Ainsi la Robe était un jour partie vers la maison du nord où vivait sa fille, parce que la jeune femme en fouillant dans les cartons avait senti sous ses doigts la subtile douceur de l’étoffe, sa finesse. L’ayant extirpée elle avait admiré la forme, très à la mode cet été là –on était dans les années 70- et l’avait remise au goût du jour : l’échancrant et la raccourcissant un peu, elle l’avait bordée d’un liberty aux couleurs tendres.  
Elle l’avait peu portée, car les jours de chaleur sont rares dans le nord de la France, même l’été.  
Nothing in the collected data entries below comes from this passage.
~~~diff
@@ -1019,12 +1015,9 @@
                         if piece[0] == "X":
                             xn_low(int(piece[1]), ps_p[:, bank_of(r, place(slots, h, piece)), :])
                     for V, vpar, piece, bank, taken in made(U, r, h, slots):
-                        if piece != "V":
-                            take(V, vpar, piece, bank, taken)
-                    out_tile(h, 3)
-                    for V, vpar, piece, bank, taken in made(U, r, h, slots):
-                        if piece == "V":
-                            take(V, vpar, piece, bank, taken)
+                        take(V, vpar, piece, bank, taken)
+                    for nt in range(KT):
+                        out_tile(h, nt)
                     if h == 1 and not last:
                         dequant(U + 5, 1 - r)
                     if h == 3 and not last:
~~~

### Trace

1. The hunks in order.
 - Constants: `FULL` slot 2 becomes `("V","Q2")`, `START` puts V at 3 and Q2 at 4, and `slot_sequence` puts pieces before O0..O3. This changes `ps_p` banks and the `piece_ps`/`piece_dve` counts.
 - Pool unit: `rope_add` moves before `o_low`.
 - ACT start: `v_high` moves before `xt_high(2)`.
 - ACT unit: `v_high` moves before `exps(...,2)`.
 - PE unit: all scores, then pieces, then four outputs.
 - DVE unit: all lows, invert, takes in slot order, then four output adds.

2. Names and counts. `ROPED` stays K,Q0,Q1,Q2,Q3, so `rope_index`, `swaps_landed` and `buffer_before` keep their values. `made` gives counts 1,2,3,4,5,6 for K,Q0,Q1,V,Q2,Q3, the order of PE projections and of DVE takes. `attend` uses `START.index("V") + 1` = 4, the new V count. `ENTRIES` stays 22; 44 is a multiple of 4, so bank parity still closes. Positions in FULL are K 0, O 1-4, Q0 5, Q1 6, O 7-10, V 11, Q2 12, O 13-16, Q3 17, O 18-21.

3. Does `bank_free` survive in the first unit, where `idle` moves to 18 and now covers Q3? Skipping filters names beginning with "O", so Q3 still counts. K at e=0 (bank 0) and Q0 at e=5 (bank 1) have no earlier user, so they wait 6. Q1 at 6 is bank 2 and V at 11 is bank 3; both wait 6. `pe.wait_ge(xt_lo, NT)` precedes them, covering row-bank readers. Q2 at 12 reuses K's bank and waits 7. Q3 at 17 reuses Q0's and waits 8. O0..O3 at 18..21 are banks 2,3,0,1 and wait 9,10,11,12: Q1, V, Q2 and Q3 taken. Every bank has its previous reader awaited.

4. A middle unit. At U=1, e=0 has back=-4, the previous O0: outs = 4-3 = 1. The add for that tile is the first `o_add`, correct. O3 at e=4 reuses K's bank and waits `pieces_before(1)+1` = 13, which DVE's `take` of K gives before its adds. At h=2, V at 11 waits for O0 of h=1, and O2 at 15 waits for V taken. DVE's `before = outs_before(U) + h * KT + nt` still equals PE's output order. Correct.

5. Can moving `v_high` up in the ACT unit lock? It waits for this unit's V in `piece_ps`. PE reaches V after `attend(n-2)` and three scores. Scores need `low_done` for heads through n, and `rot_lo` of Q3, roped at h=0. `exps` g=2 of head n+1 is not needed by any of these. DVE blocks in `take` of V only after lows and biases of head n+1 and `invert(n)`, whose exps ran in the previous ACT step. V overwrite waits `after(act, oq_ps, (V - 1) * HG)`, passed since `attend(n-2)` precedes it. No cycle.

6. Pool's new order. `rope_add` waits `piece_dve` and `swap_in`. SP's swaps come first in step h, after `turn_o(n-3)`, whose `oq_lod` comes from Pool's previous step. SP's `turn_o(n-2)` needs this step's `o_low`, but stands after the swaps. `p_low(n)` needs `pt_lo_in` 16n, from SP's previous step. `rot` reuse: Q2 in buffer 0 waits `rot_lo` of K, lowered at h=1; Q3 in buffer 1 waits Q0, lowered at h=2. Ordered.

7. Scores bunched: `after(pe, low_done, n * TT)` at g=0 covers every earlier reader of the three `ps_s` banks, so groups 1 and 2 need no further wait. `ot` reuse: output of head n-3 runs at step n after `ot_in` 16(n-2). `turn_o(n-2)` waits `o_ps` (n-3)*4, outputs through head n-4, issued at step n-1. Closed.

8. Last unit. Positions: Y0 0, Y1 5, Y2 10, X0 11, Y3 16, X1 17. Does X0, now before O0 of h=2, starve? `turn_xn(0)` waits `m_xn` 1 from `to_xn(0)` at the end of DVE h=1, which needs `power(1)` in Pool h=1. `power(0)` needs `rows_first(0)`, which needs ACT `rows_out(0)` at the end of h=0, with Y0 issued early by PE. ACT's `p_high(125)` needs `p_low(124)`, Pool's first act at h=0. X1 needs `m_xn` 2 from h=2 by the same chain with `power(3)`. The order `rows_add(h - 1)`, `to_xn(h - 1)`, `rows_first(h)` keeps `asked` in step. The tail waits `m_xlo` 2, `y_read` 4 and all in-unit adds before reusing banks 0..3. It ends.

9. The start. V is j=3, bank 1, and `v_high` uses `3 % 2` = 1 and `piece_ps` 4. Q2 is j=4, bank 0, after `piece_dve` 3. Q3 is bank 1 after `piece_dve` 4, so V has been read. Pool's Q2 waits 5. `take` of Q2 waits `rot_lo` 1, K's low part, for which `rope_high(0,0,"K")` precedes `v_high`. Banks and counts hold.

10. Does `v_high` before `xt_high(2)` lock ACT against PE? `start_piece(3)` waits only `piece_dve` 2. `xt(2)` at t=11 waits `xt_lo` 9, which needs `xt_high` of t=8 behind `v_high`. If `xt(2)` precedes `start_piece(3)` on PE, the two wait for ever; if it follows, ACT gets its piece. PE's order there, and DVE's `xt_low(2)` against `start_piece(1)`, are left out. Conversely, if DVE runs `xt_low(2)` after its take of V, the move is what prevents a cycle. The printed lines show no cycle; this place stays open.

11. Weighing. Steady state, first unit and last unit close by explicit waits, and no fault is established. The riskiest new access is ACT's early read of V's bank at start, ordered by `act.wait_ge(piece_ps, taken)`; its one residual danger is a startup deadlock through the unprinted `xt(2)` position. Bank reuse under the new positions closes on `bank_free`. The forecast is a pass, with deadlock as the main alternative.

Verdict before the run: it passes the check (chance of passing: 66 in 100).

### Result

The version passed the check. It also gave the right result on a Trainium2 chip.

Adeline avait abandonné la Robe dans l’armoire de la véranda pendant toutes les années où alourdie par ses enfants, prisonnière d’un métier qui devenait pesant, elle n’avait plus trop le loisir de sortir. Le vêtement pourtant ne quittait pas sa mémoire... Elle cultivait l’idée que cette étoffe, cousue avec application par sa mère, faite avec soin et amour, dans le désir de plaire, voire, de séduire, était son vêtement idéal, plus encore celui de son âme que celui de son corps. Quand Adeline « se » rêvait, elle se voyait dans la « Robe ».  
La toile ne présentait aucune des faiblesses dues au temps qu’on attendrait d’ordinaire. Elle restait légère, bruissante, fragile et solide à la fois, ne jaunissait pas, ne craquait pas, ne se trouait pas. Les mites le l’épargnaient et même l’odeur de moisi qu’elle aurait dû gagner, remisée dans un lieu humide et sans chauffage.  
Adeline n’avait jamais été belle, pas même jolie. Un visage où tout était trop long, trop mince, sauvé cependant par un regard d’une singulière acuité, ouvert aux autres, qui prenait un aspect de candeur , d’étonnement, parfois un peu douloureux , comme si le spectacle du monde n’était fait que pour le blesser. 
Elle, avait toujours aimé, cependant, sa silhouette si semblable à celle de sa mère qu’elle pouvait se couler dans la robe à vingt ans comme à cinquante. Cet âge qu’on lui disait ne pas paraître et qui pourtant était sien, comme la Robe, et toutes deux également hors du temps. Ainsi la revêtant en ce soir d’août, Adeline pouvait sentir l’effet de ce charme lointain resurgi du passé, aussi frais et neuf que la Robe. De la même taille que sa mère, elle avait dans ses attaches plus de finesse encore et son visage aux traits aigus, s’il n’était point parfait offrait une mobilité et une expressivité qui la rendait presque transparente pour qui savait voir. 
Or Manuel était de ceux-là. 
Ce soir là n’était pas un soir ordinaire. Elle était invitée chez Manuel … 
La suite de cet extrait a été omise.